La toxicomanie au cannabis pose des problèmes complexes : sanitaires individuels, de santé publique, sociaux, de sécurité publique, économiques, géopolitiques, et il n’y a pas de solutions simples. Par contre beaucoup de solutions simplistes existent… L’usage du cannabis ne peut être séparé de celui des autres drogues.

La question vue sous l’angle sanitaire

La première chose qu’on doit mesurer est l’effet sur la jeunesse. L’impact principal est ce qu’on appelle le syndrome de démotivation qui bien souvent glisse vers un état dépressif, un repli sur soi et un isolement social. Des études ont montré qu’une consommation régulière de cannabis chez l’adolescent induit une baisse des capacités cognitives et favorise l’apparition de troubles psychotiques (paranoïa, délires, hallucinations). C’est parfois la porte d’entrée dans des états schizophréniques. On a établi une corrélation entre consommation de cannabis, absentéisme scolaire, décrochage scolaire et échec scolaire. Les niveaux d’études atteints sont moins élevés. Pour le Dr Marie Choquet, directrice de recherche honoraire à l’Inserm, les aspects les plus importants constatés par les enquêtes de terrain dans l’enseignement secondaire, sur des élèves de 11 à 19 ans, sont le lien fort entre consommation de cannabis et absentéisme scolaire, ainsi qu’avec la violence, les deux étant souvent motifs d’exclusion ou prémices de sortie du système scolaire. Ceci est lié à l’action des cannabinoïdes sur le cerveau. Une publication récente de la direction de la recherche, des études, de l’évaluation et des statistiques (DREES) du ministère de la santé sur la santé mentale des élèves de troisième, a ainsi démontré que ceux dont la santé mentale est la plus dégradée sont aussi ceux ayant les plus fortes consommations de substances psychoactives (alcool, cannabis et tabac)[3]. Parmi ces effets à court terme sur le cerveau, on trouve : la confusion, la somnolence, une capacité réduite de se souvenir, de se concentrer, prêter attention, réagir rapidement.

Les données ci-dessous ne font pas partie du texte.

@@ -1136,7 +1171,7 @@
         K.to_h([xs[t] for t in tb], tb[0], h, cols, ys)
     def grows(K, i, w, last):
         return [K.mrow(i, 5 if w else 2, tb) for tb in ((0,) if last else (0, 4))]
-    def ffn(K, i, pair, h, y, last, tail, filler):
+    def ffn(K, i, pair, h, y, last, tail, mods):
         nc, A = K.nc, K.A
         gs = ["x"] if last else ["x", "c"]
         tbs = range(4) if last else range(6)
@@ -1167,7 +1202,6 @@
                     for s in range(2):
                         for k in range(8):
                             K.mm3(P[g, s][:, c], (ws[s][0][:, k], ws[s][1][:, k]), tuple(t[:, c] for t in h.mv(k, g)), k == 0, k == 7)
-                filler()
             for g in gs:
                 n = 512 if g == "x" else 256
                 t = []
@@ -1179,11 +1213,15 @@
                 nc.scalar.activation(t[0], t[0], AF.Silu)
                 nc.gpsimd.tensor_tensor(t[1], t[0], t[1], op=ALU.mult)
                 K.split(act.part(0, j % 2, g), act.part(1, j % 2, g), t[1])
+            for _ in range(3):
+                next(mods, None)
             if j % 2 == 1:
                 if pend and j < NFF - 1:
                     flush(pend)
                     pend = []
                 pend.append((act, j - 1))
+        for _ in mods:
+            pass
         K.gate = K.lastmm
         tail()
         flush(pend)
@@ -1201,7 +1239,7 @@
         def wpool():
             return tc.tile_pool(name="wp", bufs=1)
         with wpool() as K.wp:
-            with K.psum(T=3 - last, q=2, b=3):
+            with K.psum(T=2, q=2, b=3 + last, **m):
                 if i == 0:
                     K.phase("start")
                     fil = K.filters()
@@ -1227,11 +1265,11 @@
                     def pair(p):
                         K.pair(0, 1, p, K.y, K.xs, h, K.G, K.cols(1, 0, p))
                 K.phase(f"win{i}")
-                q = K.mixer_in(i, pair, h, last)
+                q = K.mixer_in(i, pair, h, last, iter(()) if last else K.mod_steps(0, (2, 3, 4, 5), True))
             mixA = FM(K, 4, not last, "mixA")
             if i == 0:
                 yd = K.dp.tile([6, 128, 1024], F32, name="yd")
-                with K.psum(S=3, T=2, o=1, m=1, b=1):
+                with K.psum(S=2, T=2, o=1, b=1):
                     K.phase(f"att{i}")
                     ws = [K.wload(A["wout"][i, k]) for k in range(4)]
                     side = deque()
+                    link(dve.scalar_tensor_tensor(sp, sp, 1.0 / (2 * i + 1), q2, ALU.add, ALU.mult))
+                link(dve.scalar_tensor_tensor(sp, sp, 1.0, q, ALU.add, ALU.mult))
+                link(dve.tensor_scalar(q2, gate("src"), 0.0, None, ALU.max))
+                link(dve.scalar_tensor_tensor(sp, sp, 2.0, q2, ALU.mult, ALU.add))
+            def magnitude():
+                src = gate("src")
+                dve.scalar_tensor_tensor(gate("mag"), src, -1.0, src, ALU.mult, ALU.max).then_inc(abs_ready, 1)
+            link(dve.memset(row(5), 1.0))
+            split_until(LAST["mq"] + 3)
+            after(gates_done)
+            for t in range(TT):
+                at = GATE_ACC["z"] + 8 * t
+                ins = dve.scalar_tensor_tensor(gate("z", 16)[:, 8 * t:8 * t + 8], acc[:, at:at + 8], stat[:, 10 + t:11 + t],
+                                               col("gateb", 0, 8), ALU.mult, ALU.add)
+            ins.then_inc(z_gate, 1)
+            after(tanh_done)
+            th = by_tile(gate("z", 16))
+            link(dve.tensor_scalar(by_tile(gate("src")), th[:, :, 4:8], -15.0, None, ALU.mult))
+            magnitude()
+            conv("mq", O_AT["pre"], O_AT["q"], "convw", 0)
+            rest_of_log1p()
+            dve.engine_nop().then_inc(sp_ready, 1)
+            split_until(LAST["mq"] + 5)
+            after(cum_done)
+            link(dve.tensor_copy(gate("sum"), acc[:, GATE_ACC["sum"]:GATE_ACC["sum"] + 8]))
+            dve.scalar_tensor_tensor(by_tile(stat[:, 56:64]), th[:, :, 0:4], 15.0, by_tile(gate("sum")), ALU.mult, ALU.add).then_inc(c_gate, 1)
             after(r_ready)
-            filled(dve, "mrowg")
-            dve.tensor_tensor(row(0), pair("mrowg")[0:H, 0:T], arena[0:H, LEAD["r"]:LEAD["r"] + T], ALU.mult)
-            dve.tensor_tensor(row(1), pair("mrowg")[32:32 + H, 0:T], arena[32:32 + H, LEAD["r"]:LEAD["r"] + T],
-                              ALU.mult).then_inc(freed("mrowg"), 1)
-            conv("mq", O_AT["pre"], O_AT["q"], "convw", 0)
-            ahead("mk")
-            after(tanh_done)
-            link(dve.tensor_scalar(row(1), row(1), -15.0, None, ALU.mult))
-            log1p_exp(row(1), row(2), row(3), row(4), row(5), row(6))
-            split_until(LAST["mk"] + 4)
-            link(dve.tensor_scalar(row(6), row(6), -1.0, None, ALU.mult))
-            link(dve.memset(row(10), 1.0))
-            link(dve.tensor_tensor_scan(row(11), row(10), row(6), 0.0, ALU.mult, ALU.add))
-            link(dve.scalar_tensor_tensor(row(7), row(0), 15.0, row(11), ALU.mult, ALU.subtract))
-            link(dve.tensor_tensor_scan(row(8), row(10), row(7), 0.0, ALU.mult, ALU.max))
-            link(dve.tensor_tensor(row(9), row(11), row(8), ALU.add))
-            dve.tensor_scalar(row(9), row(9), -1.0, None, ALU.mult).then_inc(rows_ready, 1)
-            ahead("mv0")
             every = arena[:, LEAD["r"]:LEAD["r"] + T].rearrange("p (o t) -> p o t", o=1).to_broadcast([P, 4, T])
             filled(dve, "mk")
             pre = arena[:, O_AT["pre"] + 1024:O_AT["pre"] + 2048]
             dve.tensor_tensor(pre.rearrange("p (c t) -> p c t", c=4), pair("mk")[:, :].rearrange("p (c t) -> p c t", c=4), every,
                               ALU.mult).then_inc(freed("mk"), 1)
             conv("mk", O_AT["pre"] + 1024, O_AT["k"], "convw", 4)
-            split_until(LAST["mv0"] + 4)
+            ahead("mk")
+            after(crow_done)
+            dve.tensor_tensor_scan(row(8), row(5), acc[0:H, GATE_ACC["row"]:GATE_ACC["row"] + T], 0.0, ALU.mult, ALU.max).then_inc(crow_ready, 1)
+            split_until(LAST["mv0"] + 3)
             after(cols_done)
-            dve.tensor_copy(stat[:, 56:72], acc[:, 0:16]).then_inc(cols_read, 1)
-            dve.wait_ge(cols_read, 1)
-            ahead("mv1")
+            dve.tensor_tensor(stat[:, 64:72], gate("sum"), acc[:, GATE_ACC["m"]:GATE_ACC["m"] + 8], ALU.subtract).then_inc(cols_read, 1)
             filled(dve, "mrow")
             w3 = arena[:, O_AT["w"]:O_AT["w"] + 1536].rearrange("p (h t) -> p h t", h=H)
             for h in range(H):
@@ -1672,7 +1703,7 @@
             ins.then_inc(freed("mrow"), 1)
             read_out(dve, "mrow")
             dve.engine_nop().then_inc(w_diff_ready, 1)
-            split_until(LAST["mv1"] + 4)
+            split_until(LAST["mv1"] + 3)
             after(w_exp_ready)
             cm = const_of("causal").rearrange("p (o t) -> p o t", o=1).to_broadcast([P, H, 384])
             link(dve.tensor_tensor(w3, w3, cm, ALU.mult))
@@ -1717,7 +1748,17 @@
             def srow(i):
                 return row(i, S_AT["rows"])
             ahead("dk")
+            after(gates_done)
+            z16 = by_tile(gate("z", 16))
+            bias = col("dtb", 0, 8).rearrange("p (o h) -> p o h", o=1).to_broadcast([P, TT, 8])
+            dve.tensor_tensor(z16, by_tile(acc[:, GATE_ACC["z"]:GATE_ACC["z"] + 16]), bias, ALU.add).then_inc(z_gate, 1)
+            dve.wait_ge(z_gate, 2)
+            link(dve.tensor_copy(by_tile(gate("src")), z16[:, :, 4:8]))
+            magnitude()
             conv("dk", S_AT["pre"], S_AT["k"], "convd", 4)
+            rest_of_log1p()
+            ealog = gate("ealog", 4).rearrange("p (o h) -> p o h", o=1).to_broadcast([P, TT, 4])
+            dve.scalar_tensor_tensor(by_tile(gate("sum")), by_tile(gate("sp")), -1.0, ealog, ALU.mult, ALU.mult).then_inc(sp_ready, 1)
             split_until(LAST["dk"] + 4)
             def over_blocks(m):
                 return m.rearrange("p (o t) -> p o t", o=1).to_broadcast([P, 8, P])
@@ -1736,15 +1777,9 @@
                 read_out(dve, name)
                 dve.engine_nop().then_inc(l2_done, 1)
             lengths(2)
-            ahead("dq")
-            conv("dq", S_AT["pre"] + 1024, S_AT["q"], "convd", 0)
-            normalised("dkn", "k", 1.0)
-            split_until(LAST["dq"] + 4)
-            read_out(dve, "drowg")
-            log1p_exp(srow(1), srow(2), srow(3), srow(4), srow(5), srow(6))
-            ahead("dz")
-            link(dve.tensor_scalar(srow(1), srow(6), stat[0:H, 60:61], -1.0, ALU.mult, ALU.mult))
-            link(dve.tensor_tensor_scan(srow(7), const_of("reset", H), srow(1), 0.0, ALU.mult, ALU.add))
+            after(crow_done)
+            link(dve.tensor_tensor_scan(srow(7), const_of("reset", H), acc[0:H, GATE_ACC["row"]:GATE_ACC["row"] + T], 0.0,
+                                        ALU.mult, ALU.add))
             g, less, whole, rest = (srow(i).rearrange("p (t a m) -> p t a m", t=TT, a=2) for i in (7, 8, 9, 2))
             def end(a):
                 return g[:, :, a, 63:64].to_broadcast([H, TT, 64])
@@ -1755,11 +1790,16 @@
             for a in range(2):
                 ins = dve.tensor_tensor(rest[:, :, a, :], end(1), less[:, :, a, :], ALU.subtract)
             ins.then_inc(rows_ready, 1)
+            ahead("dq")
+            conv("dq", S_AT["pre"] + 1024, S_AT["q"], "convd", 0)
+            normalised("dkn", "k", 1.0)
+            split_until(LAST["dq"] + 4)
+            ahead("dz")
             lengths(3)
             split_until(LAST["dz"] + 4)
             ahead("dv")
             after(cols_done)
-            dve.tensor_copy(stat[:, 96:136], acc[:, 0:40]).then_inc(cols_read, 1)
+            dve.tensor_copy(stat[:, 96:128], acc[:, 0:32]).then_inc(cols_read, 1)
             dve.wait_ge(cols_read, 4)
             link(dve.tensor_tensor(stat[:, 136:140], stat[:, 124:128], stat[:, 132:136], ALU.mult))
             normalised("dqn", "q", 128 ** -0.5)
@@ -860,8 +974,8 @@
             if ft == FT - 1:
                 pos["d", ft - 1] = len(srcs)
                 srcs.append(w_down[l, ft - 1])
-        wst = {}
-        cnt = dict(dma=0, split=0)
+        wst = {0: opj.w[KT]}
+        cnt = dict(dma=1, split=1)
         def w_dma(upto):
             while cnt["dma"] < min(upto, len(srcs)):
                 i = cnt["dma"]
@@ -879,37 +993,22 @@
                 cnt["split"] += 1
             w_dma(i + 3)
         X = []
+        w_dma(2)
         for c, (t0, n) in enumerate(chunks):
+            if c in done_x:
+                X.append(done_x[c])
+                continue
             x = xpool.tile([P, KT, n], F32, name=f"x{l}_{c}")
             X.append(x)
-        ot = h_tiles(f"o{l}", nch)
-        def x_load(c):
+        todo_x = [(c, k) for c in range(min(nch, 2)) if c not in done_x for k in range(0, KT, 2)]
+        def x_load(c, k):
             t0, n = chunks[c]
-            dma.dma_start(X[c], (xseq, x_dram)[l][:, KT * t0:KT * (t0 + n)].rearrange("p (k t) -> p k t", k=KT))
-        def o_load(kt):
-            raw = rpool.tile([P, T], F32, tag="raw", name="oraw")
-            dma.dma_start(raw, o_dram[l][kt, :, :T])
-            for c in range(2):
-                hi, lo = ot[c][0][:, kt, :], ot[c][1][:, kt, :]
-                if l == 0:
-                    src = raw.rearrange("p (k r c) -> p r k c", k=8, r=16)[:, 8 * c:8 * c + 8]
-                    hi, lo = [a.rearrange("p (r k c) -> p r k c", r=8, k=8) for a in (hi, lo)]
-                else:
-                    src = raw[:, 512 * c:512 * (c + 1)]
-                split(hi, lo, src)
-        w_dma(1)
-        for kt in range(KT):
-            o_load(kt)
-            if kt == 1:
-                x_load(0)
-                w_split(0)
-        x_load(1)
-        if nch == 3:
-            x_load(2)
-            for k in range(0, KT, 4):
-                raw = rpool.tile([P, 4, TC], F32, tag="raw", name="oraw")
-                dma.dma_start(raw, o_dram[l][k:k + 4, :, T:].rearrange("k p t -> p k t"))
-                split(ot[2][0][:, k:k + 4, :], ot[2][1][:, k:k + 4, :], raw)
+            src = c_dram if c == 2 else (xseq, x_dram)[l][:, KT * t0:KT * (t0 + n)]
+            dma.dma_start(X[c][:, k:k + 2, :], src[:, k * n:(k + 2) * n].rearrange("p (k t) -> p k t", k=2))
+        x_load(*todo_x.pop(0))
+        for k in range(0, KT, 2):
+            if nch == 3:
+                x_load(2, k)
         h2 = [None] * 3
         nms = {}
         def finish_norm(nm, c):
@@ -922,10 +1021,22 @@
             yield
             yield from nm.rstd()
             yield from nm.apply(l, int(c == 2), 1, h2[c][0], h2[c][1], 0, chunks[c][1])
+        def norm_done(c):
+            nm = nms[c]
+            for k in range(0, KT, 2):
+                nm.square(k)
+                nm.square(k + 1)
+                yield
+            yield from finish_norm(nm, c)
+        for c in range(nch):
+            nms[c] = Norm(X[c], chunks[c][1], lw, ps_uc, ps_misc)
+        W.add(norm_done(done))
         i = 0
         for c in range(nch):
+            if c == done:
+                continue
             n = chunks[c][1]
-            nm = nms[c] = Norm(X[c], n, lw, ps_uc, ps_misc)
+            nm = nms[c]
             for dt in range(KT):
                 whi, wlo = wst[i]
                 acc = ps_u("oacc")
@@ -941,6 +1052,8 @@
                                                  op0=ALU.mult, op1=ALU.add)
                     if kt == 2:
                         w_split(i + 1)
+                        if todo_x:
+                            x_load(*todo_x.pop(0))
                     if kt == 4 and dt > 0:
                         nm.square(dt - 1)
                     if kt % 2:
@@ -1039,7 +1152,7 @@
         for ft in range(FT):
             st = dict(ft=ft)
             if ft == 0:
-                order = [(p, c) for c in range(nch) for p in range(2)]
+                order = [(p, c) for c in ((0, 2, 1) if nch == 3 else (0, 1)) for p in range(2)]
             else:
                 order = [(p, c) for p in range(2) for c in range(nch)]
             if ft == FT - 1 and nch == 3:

À l’âge où l’individu se construit, se projette et veut refaire le monde, il est comme anesthésié. Les études de suivi de cohortes menées sur une longue durée par l’Inserm montrent une probabilité de suivre des études supérieures inférieure à 60 % pour les jeunes ayant commencé à fumer avant l’âge de seize ans. Dans le même ordre d’idées, la probabilité d’être au chômage ou d’occuper des emplois précaires est aussi supérieure. Dans une société conservatrice qui n’a pas de véritable projet pour la jeunesse, qui provoque inégalités sociales, chômage massif et exclusion, le cannabis est alors un allié des dominants. Il s’ensuit une ambivalence dans les politiques suivies et les buts réellement recherchés (voire pire, une complicité).

Pour ce qui est des autres perturbations de la santé, on a signalé les effets suivants : des vaisseaux sanguins endommagés par la fumée, des troubles de la tension artérielle pouvant provoquer un évanouissement, des cas d’infarctus du myocarde. Les effets neurologiques comprennent des convulsions et une vision trouble. On note aussi l’hyperthermie, la rhabdomyolyse et l’insuffisance rénale. Les effets s’aggravent lorsqu’on a commencé à en consommer au début de l’adolescence et si on a une consommation régulière sur une longue période. Ces effets peuvent ne pas être entièrement réversibles, même après 1’arrêt de la consommation de cannabis.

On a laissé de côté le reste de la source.